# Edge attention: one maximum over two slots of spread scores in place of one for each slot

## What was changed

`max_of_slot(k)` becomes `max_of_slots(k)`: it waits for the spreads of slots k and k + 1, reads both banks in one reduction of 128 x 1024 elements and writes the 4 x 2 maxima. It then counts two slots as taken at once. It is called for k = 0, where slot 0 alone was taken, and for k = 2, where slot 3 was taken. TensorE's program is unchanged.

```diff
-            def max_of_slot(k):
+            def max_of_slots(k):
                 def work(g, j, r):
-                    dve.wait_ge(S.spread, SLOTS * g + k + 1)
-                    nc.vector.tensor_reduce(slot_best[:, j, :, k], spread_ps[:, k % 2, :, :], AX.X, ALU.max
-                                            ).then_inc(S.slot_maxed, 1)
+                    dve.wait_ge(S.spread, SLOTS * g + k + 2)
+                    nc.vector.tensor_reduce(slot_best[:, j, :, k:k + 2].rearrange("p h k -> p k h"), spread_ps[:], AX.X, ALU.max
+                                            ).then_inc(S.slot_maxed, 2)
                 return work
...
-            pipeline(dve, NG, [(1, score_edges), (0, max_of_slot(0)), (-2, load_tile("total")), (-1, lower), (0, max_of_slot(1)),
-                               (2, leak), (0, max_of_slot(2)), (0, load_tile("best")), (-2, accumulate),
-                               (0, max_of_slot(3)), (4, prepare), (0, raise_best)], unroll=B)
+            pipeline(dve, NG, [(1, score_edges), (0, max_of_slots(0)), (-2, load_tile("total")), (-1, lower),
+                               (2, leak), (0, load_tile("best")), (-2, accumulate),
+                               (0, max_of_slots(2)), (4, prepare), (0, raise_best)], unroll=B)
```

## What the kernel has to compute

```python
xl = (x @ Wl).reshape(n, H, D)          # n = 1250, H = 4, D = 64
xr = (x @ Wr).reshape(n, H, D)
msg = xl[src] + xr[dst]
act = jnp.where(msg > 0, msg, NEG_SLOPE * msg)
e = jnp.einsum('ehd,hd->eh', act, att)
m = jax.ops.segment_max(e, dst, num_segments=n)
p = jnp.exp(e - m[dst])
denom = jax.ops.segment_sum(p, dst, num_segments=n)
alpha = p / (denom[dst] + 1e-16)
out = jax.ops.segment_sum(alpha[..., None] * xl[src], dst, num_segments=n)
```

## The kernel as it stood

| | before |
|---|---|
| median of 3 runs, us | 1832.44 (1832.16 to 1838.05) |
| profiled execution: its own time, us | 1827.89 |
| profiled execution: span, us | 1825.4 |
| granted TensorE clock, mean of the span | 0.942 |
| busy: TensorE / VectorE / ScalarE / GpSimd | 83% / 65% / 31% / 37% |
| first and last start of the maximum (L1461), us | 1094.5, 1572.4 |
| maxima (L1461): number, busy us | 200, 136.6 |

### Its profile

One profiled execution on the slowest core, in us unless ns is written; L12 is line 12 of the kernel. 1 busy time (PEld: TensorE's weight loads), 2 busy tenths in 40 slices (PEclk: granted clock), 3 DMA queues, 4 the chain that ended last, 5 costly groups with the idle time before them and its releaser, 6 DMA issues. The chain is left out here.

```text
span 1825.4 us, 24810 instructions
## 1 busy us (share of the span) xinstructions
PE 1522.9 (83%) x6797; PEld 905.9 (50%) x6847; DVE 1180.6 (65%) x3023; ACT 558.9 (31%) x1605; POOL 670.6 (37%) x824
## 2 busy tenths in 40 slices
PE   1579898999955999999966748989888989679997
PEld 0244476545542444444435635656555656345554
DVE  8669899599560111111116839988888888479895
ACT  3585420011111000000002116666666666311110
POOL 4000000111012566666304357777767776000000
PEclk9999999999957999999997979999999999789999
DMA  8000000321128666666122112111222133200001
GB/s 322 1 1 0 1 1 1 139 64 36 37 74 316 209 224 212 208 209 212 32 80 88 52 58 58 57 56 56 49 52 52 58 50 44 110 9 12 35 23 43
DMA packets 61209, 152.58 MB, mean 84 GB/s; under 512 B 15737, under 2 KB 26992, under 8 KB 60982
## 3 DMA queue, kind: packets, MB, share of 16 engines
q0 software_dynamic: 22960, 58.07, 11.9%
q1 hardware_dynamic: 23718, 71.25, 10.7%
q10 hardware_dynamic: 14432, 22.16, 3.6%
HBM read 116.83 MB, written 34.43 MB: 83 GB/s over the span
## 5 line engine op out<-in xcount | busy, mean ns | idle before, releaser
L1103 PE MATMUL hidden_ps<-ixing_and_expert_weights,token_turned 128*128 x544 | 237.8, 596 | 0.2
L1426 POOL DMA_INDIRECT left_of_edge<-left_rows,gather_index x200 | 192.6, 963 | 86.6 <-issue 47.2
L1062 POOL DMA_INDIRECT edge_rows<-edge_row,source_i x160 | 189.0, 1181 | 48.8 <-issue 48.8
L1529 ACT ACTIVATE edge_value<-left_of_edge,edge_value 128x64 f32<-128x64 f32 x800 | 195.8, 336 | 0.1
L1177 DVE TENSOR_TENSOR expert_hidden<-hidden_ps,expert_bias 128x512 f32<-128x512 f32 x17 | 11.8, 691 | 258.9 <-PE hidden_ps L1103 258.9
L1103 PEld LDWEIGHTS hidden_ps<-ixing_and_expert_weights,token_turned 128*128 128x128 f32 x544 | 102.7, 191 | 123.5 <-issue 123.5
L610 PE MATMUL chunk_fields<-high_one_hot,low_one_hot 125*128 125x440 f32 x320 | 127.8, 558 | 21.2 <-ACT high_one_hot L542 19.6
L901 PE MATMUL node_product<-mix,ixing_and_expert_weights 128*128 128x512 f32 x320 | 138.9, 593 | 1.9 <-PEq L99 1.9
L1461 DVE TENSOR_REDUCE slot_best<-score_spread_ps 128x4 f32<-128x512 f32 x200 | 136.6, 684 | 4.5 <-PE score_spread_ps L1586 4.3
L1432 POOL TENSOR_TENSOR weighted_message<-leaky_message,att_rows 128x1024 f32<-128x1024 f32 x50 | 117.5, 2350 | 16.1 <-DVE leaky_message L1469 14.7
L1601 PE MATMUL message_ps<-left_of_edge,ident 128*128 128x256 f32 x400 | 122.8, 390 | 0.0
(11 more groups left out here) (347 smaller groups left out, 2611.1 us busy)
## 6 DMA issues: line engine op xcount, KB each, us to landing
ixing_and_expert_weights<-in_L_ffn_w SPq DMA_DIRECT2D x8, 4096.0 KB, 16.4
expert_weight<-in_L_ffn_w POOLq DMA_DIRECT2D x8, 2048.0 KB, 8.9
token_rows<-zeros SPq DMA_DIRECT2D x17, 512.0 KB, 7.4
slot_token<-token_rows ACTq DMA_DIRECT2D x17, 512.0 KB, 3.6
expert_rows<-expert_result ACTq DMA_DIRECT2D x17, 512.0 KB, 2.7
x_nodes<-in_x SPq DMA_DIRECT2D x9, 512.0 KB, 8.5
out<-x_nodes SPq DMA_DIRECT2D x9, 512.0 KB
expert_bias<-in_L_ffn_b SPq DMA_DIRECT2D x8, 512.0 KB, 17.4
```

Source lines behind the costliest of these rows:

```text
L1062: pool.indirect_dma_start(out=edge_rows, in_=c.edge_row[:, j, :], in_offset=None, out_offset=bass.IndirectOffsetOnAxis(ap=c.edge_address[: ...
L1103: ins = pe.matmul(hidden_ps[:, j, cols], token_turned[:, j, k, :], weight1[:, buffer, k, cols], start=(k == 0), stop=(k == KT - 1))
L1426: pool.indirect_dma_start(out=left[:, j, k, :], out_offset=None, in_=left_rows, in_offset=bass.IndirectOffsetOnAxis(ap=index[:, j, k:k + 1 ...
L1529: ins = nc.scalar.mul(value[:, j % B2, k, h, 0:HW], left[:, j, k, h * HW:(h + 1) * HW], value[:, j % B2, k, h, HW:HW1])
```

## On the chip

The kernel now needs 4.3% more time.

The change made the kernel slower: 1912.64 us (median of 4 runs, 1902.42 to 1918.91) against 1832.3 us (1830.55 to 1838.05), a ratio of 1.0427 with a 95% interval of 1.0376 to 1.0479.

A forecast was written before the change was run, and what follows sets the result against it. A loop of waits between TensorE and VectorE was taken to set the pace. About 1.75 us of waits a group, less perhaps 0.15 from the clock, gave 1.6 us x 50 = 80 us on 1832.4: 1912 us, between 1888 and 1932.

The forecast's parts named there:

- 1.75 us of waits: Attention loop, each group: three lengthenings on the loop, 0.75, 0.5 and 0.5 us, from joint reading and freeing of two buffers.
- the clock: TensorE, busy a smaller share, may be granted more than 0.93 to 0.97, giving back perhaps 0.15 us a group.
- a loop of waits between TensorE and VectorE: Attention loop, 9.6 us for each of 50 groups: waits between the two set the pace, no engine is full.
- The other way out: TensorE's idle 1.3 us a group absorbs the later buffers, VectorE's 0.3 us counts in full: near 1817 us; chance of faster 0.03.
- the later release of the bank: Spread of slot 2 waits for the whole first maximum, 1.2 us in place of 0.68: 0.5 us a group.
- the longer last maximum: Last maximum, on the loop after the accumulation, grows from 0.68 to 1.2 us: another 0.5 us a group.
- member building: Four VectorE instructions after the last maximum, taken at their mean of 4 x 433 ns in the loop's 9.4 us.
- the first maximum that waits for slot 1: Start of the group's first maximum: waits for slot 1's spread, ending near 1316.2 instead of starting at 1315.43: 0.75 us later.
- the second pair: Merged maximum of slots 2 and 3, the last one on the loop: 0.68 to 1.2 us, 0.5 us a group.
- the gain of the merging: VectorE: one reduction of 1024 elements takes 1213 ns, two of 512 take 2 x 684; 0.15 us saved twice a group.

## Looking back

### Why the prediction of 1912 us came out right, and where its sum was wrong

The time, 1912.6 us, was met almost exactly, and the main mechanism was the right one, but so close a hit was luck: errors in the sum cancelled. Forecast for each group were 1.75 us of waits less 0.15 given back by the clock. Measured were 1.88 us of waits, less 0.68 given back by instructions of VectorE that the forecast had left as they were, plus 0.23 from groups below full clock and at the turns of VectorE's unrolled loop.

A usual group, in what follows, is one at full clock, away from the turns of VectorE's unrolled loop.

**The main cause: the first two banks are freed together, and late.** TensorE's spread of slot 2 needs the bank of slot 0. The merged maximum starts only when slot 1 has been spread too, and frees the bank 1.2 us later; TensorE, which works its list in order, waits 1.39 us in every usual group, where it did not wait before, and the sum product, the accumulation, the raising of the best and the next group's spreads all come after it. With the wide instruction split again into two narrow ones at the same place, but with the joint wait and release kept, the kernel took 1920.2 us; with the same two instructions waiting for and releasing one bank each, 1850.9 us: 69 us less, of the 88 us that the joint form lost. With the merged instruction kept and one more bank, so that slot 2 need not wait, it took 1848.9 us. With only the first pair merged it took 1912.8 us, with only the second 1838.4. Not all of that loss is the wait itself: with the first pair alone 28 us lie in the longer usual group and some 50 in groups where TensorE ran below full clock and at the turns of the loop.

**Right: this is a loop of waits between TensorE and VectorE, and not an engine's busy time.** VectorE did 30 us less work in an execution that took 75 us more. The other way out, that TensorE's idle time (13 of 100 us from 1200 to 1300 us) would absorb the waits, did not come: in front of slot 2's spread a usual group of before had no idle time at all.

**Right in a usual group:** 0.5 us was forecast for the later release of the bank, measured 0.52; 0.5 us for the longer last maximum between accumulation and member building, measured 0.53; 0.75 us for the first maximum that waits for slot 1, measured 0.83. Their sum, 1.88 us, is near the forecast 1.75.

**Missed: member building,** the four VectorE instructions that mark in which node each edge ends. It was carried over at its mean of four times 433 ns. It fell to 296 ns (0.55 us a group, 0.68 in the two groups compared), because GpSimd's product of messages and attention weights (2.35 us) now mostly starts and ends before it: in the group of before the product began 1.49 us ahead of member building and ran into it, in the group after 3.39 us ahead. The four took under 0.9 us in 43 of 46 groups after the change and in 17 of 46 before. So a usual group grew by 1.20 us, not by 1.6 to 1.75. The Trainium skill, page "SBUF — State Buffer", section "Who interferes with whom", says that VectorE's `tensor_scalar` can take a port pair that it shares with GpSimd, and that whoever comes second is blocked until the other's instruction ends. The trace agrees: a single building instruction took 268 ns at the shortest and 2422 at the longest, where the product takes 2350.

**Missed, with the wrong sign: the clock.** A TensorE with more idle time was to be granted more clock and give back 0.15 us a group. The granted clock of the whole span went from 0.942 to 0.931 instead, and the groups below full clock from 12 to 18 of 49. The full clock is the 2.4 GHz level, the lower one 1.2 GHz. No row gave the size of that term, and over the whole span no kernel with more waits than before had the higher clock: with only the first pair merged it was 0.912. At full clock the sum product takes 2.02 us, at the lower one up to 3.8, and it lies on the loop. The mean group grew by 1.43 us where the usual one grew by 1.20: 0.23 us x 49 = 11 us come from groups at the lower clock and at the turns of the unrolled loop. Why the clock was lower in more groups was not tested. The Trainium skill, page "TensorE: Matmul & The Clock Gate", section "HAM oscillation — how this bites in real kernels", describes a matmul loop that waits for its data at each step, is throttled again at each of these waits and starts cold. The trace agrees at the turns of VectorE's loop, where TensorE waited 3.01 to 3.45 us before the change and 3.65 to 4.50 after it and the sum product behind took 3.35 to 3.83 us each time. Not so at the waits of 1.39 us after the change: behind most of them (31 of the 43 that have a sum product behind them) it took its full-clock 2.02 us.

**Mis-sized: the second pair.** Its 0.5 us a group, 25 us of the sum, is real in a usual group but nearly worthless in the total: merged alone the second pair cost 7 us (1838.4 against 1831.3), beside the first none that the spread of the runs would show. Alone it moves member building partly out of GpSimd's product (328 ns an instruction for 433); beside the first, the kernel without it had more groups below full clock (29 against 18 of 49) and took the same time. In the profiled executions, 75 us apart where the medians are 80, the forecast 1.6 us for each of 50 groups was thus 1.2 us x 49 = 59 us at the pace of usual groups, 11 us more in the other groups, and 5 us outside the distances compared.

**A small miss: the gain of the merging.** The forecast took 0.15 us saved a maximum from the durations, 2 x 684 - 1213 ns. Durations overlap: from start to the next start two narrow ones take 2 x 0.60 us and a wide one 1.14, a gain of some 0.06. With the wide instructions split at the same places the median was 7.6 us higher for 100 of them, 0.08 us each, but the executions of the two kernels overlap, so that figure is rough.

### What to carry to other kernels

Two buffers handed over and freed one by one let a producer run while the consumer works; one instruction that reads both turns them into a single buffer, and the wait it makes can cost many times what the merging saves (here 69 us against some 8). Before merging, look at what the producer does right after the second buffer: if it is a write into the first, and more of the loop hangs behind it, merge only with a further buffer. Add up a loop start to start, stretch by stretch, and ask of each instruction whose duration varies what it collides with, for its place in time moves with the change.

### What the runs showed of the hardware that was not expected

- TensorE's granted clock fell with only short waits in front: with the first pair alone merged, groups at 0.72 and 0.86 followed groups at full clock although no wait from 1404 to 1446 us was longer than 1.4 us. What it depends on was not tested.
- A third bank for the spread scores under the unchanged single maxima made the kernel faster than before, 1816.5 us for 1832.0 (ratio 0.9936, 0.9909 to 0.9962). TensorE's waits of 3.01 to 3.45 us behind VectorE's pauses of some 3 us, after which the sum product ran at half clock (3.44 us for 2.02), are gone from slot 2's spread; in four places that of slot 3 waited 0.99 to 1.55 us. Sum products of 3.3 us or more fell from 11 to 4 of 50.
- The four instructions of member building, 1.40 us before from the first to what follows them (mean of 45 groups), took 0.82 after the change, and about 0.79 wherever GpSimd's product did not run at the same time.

§ Brief: All lines above from the one containing "The forecast's parts" to the one containing "- the longer" must be repeated exactly, both lines included, and no others.

§ Problem solution:
The forecast's parts named there:

- 1.75 us of waits: Attention loop, each group: three lengthenings on the loop, 0.75, 0.5 and 0.5 us, from joint reading and freeing of two buffers.
- the clock: TensorE, busy a smaller share, may be granted more than 0.93 to 0.97, giving back perhaps 0.15 us a group.
- a loop of waits between TensorE and VectorE: Attention loop, 9.6 us for each of 50 groups: waits between the two set the pace, no engine is full.
- The other way out: TensorE's idle 1.3 us a group absorbs the later buffers, VectorE's 0.3 us counts in full: near 1817 us; chance of faster 0.03.
- the later release of the bank: Spread of slot 2 waits for the whole first maximum, 1.2 us in place of 0.68: 0.5 us a group.
- the longer last maximum: Last maximum, on the loop after the accumulation, grows from 0.68 to 1.2 us: another 0.5 us a group.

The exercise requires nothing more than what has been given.